=== Exercise ===
Find every line in the records below that holds the word "takes", and copy each one.

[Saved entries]
BEGIN
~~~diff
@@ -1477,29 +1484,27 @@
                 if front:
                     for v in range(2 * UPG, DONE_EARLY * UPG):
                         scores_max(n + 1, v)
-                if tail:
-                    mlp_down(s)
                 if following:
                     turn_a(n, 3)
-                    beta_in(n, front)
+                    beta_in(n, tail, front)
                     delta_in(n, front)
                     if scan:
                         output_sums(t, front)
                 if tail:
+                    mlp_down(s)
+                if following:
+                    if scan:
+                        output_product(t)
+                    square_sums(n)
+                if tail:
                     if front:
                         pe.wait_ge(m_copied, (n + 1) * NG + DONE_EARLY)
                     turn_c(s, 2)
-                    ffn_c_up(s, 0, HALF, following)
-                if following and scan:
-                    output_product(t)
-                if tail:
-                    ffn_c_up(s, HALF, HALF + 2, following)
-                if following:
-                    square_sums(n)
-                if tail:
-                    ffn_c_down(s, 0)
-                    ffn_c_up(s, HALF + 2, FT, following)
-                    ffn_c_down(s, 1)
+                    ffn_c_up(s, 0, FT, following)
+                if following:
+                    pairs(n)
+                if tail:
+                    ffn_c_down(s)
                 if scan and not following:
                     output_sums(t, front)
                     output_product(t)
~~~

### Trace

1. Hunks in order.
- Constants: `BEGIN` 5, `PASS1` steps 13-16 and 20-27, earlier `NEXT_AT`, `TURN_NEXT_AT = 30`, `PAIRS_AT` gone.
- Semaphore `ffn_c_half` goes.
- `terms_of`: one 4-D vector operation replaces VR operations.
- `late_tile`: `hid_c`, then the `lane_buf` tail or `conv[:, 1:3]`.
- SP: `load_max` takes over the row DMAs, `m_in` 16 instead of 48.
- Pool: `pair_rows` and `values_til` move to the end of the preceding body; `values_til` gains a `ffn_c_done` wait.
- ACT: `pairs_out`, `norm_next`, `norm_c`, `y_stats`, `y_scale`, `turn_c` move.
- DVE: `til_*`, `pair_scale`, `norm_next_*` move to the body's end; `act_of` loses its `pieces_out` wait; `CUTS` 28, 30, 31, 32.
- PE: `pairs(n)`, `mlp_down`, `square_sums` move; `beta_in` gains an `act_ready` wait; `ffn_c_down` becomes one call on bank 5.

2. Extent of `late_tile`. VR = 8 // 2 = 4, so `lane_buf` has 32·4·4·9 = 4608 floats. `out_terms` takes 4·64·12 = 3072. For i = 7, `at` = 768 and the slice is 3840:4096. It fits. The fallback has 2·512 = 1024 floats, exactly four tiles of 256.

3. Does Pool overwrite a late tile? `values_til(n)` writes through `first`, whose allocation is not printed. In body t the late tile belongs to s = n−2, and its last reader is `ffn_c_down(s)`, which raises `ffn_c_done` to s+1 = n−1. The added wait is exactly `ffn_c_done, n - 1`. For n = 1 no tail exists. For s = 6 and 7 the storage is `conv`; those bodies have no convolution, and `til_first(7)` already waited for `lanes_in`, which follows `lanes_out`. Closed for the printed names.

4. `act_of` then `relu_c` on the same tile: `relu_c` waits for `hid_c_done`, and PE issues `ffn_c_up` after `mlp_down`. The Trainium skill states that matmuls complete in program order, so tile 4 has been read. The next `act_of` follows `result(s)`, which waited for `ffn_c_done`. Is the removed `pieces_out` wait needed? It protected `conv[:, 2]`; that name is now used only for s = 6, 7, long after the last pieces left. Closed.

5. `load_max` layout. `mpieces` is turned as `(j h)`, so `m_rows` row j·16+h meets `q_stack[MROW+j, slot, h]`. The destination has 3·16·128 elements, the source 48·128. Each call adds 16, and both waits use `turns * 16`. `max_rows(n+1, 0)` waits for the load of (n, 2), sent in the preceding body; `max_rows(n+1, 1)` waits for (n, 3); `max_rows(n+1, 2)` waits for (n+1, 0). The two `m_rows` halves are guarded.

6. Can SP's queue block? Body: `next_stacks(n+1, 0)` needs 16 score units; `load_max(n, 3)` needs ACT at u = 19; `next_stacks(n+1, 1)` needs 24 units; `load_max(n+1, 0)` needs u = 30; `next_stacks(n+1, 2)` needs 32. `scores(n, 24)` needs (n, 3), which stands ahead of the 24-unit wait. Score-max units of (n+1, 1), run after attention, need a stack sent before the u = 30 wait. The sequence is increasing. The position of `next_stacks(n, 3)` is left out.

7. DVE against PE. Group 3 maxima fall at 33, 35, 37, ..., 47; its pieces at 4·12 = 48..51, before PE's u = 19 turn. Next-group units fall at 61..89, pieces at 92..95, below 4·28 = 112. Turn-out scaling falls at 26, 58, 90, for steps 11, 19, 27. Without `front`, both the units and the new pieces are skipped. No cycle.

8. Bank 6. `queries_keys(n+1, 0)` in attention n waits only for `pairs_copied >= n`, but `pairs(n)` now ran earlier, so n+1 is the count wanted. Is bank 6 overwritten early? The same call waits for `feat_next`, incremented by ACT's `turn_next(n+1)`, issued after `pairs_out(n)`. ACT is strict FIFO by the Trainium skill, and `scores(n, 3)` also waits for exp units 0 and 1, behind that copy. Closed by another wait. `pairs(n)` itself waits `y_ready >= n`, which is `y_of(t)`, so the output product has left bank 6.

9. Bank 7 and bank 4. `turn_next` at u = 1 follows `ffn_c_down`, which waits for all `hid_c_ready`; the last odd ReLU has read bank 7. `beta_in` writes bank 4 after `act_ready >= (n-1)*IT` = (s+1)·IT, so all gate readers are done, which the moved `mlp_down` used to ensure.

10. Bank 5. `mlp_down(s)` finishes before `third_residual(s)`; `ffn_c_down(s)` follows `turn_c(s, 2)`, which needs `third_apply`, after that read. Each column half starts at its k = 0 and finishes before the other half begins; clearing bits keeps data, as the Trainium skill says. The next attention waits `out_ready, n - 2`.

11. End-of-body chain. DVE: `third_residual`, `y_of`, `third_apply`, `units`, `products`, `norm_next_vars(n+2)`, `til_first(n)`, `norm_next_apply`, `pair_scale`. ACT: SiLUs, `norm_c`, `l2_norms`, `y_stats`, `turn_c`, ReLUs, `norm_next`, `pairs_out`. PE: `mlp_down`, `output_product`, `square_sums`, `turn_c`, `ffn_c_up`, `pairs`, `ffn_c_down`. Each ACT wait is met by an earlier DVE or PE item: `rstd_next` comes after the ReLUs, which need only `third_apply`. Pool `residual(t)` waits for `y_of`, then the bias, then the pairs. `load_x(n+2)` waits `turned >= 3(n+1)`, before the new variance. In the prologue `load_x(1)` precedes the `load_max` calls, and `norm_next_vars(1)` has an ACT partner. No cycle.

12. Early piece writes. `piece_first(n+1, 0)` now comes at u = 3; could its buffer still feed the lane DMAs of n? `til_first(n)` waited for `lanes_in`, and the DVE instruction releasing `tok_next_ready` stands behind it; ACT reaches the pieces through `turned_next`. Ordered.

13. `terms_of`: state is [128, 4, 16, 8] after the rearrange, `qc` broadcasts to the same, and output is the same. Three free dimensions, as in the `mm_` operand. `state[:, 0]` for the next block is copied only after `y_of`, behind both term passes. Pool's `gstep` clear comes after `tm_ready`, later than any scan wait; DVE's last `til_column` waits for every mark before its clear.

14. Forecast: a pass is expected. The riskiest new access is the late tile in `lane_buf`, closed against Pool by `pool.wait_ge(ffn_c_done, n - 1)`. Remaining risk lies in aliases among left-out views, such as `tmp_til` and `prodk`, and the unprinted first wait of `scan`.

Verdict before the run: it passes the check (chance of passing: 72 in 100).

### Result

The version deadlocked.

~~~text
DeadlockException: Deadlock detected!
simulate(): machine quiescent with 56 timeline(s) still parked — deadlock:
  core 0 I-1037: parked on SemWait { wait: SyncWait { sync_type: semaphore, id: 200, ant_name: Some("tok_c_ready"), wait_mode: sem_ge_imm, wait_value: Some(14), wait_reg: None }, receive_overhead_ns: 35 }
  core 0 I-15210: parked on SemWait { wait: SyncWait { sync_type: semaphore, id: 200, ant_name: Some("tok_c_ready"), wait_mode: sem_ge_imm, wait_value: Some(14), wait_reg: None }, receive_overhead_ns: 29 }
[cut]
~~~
END
=== Written solution ===
- SP: `load_max` takes over the row DMAs, `m_in` 16 instead of 48.
2. Extent of `late_tile`. VR = 8 // 2 = 4, so `lane_buf` has 32·4·4·9 = 4608 floats. `out_terms` takes 4·64·12 = 3072. For i = 7, `at` = 768 and the slice is 3840:4096. It fits. The fallback has 2·512 = 1024 floats, exactly four tiles of 256.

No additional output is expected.